Na quarta-feira (21), o Ibama determinou o recolhimento de brigadas de incêndios florestais a partir da meia-noite de quinta-feira(22). Em um segundo documento, divulgado na quinta, o órgão falou em “indisponibilidade financeira” para fechar o mês de outubro.

Em entrevista à GloboNews na quinta-feira, o presidente do Ibama, Eduardo Bim, disse que o órgão enfrenta problemas financeiros que impedem o cumprimento de compromissos. Segundo ele, os pagamentos pendentes são da ordem de R$ 19 milhões. 
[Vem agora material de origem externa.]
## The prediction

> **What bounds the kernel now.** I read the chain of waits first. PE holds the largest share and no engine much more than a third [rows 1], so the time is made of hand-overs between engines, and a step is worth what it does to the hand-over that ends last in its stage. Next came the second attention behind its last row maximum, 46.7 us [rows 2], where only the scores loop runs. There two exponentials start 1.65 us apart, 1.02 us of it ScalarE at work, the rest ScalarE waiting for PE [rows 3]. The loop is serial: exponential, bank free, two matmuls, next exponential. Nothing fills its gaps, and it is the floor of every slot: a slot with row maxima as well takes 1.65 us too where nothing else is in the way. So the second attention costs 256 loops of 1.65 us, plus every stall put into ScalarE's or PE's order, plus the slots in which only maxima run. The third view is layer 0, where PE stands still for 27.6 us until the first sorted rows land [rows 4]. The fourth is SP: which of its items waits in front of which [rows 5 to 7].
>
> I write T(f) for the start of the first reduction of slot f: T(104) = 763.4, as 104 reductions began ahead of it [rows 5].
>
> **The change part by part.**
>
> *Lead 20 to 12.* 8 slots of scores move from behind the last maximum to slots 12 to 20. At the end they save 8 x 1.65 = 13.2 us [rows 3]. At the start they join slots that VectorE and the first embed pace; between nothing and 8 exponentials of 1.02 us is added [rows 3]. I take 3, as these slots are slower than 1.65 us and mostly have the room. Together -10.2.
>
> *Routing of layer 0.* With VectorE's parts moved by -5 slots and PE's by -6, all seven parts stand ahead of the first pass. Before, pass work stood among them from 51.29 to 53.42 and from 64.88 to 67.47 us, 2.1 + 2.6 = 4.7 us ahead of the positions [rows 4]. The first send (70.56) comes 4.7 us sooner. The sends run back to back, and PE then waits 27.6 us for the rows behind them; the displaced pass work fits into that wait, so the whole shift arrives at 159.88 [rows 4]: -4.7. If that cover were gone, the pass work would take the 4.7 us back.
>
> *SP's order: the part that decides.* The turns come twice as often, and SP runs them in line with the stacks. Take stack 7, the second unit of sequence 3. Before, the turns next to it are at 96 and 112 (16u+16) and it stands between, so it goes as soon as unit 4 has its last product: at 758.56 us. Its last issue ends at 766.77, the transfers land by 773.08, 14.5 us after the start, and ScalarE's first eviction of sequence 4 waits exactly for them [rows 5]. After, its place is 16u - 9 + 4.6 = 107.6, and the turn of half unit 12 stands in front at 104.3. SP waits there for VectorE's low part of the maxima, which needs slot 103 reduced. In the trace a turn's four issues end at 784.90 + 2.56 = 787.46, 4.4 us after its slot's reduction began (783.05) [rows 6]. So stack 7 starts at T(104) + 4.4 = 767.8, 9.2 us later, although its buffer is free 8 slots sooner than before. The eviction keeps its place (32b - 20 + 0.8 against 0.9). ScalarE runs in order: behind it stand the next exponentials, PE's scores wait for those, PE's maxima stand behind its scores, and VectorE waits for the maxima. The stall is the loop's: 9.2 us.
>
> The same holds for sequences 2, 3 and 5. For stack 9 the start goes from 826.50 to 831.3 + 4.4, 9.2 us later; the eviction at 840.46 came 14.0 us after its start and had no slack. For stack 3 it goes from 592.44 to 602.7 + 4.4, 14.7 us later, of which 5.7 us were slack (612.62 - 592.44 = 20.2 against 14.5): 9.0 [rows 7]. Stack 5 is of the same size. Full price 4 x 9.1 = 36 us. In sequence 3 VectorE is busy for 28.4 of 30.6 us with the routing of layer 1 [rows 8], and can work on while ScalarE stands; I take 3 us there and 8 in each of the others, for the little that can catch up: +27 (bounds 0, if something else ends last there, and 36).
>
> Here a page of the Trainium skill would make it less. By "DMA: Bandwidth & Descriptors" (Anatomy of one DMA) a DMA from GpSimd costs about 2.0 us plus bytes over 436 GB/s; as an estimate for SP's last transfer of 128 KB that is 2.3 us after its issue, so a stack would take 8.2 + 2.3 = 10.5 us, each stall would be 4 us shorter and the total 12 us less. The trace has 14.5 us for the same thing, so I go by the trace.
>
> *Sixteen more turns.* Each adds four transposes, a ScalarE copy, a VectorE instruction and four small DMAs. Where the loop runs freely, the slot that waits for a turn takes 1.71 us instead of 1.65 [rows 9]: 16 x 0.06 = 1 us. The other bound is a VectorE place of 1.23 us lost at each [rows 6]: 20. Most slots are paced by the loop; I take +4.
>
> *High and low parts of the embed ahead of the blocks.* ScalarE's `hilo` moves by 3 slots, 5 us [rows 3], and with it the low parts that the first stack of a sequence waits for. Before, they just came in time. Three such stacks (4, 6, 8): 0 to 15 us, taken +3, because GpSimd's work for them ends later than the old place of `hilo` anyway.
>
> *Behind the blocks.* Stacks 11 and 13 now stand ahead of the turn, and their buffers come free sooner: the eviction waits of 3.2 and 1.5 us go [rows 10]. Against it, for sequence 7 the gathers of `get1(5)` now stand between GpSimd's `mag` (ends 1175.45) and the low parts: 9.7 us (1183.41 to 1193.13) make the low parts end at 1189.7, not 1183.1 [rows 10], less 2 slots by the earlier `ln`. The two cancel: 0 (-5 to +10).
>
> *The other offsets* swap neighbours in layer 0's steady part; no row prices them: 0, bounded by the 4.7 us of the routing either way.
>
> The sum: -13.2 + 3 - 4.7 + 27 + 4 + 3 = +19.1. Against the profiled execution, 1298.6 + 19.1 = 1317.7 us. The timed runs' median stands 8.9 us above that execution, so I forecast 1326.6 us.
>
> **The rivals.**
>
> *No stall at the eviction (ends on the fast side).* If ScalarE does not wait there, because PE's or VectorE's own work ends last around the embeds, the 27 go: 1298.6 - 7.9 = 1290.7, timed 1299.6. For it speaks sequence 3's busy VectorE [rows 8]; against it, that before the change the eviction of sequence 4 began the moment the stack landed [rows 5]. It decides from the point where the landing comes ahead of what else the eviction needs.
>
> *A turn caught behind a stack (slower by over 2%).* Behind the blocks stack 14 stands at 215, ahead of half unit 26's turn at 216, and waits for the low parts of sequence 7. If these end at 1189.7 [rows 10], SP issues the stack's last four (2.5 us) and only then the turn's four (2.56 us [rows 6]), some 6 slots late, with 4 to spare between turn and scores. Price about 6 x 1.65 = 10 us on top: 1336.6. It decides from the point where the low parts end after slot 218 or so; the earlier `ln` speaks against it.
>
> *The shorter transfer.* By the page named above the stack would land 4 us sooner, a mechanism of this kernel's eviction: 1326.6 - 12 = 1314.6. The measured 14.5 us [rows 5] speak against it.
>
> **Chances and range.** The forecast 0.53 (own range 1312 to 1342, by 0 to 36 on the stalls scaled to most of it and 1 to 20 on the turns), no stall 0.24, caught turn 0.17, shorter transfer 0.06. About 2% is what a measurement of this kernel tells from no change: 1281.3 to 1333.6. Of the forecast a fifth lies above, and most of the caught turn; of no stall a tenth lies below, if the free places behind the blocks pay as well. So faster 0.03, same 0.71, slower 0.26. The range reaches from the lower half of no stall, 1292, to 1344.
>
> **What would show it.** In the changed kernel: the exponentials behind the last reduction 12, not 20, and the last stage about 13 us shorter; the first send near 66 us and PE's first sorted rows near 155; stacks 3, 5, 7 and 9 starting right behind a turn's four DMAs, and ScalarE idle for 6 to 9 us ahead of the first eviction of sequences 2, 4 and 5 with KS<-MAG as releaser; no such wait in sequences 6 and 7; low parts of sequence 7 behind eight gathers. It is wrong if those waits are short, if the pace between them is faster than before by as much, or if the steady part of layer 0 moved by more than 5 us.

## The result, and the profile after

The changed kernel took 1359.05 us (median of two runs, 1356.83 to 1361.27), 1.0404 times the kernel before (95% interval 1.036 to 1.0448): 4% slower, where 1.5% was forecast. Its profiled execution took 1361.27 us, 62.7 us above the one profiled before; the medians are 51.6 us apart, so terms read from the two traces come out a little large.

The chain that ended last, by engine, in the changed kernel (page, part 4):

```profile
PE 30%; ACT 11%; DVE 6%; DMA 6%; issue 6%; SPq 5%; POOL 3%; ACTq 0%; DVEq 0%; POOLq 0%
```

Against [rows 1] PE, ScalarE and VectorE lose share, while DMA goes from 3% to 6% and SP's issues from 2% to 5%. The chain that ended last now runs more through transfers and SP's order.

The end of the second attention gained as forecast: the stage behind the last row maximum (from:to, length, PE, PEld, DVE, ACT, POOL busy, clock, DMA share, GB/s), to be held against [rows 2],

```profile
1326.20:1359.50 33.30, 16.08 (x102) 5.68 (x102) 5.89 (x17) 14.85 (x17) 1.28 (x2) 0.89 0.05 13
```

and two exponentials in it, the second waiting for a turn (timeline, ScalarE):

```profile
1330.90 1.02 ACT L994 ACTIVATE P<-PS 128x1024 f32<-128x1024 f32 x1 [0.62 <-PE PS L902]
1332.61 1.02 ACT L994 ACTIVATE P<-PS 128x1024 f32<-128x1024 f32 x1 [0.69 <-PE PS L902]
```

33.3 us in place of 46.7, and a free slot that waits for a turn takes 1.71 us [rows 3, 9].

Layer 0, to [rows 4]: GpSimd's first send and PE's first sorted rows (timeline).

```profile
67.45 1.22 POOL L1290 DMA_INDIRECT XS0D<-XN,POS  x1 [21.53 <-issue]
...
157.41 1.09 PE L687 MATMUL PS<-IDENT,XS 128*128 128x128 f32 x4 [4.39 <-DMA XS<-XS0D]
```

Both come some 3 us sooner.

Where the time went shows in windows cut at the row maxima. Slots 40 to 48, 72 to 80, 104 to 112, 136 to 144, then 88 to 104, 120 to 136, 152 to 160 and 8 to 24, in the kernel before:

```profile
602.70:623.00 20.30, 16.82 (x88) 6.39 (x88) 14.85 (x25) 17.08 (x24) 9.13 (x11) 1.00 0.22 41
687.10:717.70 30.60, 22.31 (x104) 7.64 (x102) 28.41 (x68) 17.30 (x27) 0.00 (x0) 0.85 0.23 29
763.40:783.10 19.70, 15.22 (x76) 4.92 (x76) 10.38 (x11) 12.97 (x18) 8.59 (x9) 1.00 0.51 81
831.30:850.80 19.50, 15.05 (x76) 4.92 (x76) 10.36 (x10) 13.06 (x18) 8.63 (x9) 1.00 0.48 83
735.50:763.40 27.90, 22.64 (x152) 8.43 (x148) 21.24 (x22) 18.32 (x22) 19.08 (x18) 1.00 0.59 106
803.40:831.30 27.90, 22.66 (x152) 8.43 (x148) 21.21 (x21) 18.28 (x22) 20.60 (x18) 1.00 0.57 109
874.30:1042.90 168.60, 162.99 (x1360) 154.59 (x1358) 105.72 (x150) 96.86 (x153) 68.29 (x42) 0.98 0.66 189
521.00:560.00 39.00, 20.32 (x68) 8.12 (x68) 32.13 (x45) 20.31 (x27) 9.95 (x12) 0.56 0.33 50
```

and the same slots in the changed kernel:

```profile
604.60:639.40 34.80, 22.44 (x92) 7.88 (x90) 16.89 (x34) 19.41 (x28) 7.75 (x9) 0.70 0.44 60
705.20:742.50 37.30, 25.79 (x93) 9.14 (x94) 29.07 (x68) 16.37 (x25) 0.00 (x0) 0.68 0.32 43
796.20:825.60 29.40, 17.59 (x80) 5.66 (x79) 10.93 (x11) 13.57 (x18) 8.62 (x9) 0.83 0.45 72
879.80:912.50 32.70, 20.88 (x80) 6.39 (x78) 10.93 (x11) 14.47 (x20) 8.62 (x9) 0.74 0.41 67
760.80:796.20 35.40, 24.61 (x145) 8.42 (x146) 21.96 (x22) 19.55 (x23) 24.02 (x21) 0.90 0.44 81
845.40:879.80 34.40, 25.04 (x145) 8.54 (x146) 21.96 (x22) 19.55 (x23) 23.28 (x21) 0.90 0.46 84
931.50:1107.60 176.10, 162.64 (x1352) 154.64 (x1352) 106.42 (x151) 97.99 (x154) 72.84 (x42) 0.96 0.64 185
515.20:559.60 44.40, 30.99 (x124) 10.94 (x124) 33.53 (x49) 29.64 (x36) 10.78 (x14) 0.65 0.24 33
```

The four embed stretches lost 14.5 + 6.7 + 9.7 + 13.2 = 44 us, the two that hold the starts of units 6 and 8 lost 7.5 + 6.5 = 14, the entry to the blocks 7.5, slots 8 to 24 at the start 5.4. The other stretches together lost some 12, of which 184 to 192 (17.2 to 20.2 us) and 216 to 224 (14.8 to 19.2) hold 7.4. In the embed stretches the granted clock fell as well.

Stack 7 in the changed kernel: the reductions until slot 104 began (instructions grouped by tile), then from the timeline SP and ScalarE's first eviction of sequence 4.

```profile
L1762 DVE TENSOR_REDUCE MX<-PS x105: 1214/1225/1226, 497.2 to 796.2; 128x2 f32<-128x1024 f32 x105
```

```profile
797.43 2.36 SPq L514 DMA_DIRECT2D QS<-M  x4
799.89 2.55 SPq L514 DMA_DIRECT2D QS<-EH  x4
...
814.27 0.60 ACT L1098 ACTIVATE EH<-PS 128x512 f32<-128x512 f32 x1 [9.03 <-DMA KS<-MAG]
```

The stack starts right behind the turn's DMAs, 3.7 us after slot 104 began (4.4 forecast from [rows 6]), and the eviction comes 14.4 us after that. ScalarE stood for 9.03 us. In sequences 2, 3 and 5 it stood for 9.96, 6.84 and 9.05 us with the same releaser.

A suspensão do trabalho dos agentes foi determinada em um momento em que tanto o Pantanal quanto a Amazônia têm recordes de queimadas. O bioma pantaneiro enfrenta uma seca histórica, que contribui para a alta nos incêndios. 

Dados do Inpe (Instituto Nacional de Pesquisas Espaciais) mostram que o número de focos de incêndio registrados na Amazônia de janeiro a setembro deste ano foi o maior desde 2010. 

Também na quinta-feira, após o anúncio do Ibama, o vice-presidente da República, Hamilton Mourão, disse que o governo iria desbloquear os recursos necessários para a retomada das atividades das brigadas de incêndios florestais em todo o país.

Abaixo, veja um resumo e depois o detalhamento sobre o que se sabe e o que o governo ainda não esclareceu sobre o imbróglio que ocorre em meio ao aumento das queimadas no Pantanal e na Amazônia. 

Resumo até aqui

  • PRIMEIRA SUSPENSÃO: Em agosto, o Ministério do Meio Ambiente (MMA) já tinha anunciado a suspensão de operações contra queimada e desmatamento por falta de dinheiro. Recuou depois da repercussão negativa e de liberação de recursos.
  • BRIGADISTAS FORA DE COMBATE: A nova decisão, desta vez anunciada pelo Ibama, teve foco na paralisação das atividades de brigadistas do PrevFogo, em vigor desde esta quinta-feira (22).
  • MOTIVO DA DECISÃO: O motivo da suspensão é a falta de recursos. O presidente do Ibama, Eduardo Bim, diz que o órgão tem R$ 19 milhões em contratos pendentes.
  • ORÇAMENTO X CAIXA: A polêmica está no conflito entre orçamento previsto e o dinheiro em caixa. Órgão diz que não recebeu repasses. Em agosto, MMA disse que teve R$ 180 milhões bloqueados pelo Ministério da Economia.
  • REAÇÃO NO GOVERNO: Após a nova suspensão, a reação no governo foi distinta: o vice-presidente Hamilton Mourão diz que governo vai desbloquear recursos, mas o Ministério da Economia disse que não existe bloqueio de dotações orçamentárias.
  • SOCIEDADE CIVIL REAGE: Entidades apontam que a suspensão de atividades é “mais uma prova da política antiambiental” adotada pelo governo Bolsonaro.
  • RETOMADA DO COMBATE: Nesta sexta-feira (23), um novo ofício do Ibama determinou a retomada das atividades dos brigadistas em todo o país.